Уже много позже поняла: моя мама что-то знает об этой жизни — больше, чем я думала. Она работала воспитательницей в детском доме, работала и в архивах. А у папы, видимо, была развита интуиция — и он маму увозил из тех городов, где назревала опасность, когда начались «посадки» — с 37-го или еще раньше, и до 53-го года. В Тамбове мама работала в архиве, и папа после моего рождения быстро увез ее в другой город. Видимо, там почва зашаталась — уже начались в городе аресты…
Когда умер Сталин, у нас в школе была линейка, все стояли и плакали. Потом я, видимо, распаленная этим всеобщим патриотизмом, почему-то пришла и стала у нашего дома — в галстуке, с салютом.
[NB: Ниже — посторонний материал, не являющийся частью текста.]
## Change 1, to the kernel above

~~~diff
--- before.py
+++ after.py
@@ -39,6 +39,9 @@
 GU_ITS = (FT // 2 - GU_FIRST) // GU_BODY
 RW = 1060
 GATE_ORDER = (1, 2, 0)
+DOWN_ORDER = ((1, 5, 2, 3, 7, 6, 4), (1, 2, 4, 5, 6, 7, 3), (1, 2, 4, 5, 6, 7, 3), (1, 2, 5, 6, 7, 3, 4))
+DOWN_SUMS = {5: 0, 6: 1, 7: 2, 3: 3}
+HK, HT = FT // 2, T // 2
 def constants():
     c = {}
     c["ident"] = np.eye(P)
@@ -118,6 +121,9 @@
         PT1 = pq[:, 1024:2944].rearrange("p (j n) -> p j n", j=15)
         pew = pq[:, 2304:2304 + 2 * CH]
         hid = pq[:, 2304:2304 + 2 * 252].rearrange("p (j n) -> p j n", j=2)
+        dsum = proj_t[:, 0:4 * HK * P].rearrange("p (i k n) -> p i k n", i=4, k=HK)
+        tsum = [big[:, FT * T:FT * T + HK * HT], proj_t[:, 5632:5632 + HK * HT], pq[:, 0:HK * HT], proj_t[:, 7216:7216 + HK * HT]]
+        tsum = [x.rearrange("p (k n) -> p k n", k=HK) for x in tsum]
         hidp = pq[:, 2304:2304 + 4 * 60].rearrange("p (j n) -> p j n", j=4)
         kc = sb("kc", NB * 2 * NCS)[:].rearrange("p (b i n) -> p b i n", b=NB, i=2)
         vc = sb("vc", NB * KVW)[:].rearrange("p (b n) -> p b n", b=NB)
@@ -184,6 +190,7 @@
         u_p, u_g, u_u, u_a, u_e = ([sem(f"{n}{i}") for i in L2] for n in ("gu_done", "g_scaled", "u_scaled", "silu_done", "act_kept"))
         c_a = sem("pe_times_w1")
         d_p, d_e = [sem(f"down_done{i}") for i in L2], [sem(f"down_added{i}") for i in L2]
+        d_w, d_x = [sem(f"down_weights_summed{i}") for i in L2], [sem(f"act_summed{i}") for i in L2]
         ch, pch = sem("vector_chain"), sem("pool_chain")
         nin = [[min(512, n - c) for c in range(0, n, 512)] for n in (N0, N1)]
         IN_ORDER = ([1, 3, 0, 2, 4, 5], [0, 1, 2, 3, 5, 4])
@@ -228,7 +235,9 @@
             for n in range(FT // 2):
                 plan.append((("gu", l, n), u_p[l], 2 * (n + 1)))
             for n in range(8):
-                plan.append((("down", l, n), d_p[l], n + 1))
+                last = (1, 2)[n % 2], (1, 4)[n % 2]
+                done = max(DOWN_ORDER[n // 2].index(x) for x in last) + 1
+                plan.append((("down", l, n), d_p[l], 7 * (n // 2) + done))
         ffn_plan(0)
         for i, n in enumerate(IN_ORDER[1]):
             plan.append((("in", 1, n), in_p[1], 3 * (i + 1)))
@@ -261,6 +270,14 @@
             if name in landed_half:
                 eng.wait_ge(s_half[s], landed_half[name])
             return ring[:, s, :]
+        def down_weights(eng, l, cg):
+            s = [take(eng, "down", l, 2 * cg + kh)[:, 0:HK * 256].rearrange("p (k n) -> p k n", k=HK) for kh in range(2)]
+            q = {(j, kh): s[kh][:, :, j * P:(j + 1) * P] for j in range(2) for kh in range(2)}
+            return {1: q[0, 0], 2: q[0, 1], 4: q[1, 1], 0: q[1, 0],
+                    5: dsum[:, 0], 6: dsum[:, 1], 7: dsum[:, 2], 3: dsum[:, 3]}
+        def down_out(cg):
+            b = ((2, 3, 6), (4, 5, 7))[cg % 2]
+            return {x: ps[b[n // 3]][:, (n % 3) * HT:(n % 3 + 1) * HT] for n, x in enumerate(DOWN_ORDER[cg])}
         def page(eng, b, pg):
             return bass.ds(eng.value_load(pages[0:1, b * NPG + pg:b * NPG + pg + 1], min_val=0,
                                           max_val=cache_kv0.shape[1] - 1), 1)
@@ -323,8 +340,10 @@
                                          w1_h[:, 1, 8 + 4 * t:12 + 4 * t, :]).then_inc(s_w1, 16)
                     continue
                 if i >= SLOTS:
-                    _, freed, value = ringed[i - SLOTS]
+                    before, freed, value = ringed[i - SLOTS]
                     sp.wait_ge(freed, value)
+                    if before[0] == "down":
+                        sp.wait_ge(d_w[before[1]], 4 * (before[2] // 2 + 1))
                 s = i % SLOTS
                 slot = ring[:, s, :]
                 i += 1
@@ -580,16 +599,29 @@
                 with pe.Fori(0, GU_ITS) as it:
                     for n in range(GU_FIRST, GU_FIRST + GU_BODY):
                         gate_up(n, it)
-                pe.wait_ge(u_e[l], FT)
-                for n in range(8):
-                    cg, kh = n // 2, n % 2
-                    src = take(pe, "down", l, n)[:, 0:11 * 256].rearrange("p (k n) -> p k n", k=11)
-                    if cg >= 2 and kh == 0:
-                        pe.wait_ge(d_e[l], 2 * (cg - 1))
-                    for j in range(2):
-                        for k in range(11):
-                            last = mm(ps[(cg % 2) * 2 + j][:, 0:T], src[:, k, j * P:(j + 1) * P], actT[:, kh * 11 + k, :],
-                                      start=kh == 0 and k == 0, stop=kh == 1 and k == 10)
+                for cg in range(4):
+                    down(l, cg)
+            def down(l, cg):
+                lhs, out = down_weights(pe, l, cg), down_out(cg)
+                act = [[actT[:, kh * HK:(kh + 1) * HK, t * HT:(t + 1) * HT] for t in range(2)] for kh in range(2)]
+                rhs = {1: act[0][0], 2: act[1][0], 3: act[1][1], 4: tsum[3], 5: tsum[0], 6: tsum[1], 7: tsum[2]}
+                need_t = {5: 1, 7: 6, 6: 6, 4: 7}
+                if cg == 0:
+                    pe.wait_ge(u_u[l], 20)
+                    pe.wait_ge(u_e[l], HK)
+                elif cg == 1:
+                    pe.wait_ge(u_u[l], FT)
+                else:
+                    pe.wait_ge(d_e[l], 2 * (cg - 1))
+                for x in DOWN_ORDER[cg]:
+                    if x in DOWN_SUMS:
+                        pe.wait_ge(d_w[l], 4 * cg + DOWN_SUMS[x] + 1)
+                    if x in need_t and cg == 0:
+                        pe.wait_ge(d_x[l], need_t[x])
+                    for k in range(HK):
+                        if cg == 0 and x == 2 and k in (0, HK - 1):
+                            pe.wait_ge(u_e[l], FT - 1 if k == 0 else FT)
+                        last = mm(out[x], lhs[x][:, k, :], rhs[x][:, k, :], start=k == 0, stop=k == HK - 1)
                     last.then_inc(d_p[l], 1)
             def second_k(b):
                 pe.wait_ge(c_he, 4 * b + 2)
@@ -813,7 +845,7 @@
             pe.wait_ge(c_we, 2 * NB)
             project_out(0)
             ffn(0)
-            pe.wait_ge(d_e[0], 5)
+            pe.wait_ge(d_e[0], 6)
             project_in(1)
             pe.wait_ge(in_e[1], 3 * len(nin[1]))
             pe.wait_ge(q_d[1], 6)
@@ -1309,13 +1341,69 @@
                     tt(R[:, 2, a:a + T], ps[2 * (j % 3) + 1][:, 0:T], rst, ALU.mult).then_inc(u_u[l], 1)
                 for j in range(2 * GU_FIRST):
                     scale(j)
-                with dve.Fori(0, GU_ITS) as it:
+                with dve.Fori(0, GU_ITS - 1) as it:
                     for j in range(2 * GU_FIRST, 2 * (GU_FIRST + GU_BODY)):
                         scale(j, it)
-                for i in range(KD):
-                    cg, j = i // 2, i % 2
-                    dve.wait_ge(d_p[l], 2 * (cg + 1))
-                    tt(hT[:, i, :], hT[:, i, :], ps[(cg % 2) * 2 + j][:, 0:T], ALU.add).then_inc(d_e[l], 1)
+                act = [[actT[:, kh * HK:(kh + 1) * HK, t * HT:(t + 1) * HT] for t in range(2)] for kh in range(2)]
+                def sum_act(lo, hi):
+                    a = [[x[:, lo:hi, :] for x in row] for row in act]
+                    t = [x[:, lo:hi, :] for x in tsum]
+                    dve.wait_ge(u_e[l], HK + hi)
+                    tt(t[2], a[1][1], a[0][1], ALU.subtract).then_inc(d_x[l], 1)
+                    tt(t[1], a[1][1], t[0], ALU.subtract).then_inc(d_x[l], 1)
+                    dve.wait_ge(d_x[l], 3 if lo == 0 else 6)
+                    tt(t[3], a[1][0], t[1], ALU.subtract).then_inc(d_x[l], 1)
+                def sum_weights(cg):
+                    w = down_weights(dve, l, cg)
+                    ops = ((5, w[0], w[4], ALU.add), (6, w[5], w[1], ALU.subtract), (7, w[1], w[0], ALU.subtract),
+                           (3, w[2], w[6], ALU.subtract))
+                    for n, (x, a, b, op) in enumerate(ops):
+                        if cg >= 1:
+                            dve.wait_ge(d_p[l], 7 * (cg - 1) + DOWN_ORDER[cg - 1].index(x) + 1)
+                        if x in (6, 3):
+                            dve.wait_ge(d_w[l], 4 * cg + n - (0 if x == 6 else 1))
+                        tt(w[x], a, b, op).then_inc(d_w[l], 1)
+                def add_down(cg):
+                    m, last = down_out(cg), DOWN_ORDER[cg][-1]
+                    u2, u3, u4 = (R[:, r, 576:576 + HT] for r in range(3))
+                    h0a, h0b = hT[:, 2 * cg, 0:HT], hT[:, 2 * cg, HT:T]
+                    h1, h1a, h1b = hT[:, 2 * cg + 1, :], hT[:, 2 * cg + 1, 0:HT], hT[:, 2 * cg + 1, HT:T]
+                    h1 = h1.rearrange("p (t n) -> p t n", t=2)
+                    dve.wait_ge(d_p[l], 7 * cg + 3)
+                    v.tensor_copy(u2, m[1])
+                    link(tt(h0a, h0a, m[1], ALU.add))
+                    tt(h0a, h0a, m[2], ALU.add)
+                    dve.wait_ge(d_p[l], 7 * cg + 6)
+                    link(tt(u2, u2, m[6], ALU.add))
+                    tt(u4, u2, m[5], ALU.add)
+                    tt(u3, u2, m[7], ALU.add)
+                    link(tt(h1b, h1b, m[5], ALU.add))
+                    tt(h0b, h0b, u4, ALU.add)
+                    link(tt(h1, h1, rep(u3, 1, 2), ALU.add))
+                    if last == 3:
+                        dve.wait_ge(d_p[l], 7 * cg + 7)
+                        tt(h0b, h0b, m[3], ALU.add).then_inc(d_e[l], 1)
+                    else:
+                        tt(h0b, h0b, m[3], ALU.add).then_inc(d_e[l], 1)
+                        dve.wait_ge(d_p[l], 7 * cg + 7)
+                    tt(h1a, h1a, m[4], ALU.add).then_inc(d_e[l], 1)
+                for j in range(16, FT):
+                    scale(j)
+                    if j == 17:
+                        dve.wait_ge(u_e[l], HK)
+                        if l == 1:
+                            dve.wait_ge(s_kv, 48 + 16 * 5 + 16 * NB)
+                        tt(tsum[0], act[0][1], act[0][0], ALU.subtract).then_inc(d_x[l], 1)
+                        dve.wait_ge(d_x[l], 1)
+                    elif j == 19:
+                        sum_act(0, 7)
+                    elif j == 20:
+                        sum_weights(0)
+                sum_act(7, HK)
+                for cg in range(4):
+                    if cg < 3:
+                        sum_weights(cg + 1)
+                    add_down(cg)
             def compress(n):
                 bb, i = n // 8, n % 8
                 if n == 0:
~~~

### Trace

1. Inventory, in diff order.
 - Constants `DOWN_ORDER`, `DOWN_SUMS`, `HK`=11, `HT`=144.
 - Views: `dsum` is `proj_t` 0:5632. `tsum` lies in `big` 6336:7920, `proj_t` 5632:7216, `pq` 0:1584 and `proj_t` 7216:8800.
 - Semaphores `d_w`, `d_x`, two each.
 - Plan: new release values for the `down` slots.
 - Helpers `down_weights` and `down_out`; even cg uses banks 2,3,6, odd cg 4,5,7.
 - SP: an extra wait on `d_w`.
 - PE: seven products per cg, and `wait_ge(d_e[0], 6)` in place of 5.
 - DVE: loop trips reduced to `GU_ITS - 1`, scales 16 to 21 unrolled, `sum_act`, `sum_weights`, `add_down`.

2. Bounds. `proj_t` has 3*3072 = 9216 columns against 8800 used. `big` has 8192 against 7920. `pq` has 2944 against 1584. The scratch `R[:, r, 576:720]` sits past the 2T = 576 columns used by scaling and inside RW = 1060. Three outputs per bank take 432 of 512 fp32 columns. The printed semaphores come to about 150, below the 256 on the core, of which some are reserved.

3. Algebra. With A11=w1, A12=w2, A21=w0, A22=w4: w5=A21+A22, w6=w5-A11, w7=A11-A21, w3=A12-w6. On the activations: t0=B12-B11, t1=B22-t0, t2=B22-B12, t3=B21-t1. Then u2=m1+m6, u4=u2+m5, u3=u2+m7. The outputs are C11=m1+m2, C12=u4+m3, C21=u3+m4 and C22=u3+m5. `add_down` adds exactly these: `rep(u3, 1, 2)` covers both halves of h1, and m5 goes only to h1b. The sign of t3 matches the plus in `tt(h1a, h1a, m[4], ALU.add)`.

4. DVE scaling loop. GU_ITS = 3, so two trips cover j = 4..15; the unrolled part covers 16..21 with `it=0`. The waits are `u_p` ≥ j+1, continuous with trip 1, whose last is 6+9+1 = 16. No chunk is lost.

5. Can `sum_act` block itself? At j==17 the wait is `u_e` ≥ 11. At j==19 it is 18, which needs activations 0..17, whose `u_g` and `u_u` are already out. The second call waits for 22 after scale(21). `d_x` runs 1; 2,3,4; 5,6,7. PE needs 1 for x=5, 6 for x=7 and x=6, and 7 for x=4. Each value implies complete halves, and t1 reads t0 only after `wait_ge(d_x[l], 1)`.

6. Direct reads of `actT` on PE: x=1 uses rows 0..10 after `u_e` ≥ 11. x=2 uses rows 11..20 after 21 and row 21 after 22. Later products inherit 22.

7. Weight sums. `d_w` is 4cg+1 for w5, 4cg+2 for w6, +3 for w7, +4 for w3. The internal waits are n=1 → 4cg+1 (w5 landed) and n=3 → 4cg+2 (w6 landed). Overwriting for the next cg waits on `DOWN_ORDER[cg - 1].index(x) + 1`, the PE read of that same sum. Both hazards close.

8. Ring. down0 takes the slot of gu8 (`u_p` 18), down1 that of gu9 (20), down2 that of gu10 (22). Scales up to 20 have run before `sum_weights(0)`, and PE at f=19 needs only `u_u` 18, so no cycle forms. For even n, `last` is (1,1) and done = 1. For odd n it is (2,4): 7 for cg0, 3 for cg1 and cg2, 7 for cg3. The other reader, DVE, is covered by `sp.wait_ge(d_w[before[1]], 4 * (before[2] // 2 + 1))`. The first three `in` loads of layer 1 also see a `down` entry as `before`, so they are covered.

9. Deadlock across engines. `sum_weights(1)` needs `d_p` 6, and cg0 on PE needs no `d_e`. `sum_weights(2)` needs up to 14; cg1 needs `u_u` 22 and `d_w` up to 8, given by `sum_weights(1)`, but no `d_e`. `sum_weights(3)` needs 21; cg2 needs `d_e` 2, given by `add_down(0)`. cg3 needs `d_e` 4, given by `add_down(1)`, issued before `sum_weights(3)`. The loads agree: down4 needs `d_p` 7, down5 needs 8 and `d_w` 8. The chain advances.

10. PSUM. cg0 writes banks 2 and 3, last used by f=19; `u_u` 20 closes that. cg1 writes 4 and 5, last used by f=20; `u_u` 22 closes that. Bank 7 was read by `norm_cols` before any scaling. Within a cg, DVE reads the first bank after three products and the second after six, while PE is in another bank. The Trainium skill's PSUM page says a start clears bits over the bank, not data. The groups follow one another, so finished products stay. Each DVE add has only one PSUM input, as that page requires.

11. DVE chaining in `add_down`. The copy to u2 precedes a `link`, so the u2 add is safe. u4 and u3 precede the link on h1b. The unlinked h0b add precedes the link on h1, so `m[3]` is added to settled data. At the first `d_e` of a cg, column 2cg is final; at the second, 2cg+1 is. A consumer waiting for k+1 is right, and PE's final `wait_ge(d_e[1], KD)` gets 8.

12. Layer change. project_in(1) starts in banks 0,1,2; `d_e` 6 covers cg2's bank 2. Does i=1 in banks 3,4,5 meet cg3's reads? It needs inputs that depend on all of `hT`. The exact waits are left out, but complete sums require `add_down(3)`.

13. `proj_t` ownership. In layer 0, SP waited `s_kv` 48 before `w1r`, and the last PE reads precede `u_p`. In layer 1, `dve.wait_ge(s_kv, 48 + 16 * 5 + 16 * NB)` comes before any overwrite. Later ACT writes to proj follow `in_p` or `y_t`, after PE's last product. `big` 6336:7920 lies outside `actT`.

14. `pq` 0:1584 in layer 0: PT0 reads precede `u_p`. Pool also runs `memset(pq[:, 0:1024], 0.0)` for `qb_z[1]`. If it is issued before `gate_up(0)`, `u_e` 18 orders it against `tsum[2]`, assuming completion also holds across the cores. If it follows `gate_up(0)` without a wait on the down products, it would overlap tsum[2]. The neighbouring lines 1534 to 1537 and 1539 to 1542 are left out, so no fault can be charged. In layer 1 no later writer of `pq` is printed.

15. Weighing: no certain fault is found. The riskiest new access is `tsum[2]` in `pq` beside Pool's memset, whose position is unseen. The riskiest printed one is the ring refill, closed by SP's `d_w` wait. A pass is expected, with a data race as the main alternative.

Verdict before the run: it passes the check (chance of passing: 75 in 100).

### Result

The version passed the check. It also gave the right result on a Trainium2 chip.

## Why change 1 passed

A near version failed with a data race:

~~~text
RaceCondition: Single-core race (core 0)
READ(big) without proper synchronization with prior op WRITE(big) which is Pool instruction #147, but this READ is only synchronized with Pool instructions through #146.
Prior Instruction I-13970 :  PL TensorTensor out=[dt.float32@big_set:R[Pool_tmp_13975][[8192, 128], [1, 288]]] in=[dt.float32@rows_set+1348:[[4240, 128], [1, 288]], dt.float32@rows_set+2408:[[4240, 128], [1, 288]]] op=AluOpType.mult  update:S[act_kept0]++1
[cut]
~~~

Но мама, проходя с работы, быстро этот мой патриотический пыл охладила — и, по-моему, навсегда. Она крепко взяла меня за руку и молча повела в квартиру, на второй этаж. Усадила на стул и сказала: «Так, девочка! Рассказывай мне — какие у тебя трагедии? Почему ты стоишь и рыдаешь? И почему ты с салютом стала у подъезда? Какая трагедия случилась у тебя в жизни? Расскажи мне — у тебя умер папа? Мама у тебя умерла?» И с тех пор мой патриотический настрой раз и навсегда улетучился. Видимо, поэтому я не знала ни патриотических песен, ни маршей, и всегда боялась и избегала всякой патетики — она была погашена у меня в детстве.
И в театре никакая идеологическая «вампука» меня никогда не трогала, не касалась даже. И понять в этом Анатолия Васильевича мне было легко — у меня у самой рано было выработано какое-то противоядие. Правда, когда играют военный марш, я иногда вздрагиваю, что-то во мне ёкает, что-то во мне будят духовые инструменты… Но, вспоминая маму, быстро охладеваю и стараюсь не поддаваться инстинктивному ажиотажу.
В письмах ко мне Анатолий Васильевич постоянно повторял: «Не лезьте в кучу, Оля. Когда все в куче, не идите туда, в кучу, старайтесь выйти из нее». А я шла иногда — ну как же, общее волнение, оно притягивает. Если я туда внедрялась, Эфрос меня вырывал из этой кучи: «Вам здесь не надо быть».
* * *
С больницей вспоминается еще такой эпизод. Но это уже не ко мне приходили, а я навещала больного.
Во время съемок «Тани» у Анатолия Васильевича случился инфаркт. Анатолий Васильевич передал мне, что надо не упустить снег и за два съемочных дня переснять две сцены — оператор, мол, поможет. Это было в марте, снег уже стаивал. Два дня мы переснимали. Он интересовался, как прошли съемки, но пройти к Анатолию Васильевичу было нельзя — он лежал в отделении интенсивной терапии, и туда не пускали.
Была ранняя-ранняя весна. Я что-то приготовила и все-таки пришла в больницу. Пришла рассказать, как мы там все доснимали. Но посетителей вообще не пускали — тихий час, послеобеденное время. И тогда я влезла в окно! Как это мне удалось, не знаю. Может, мне больные открыли, не помню.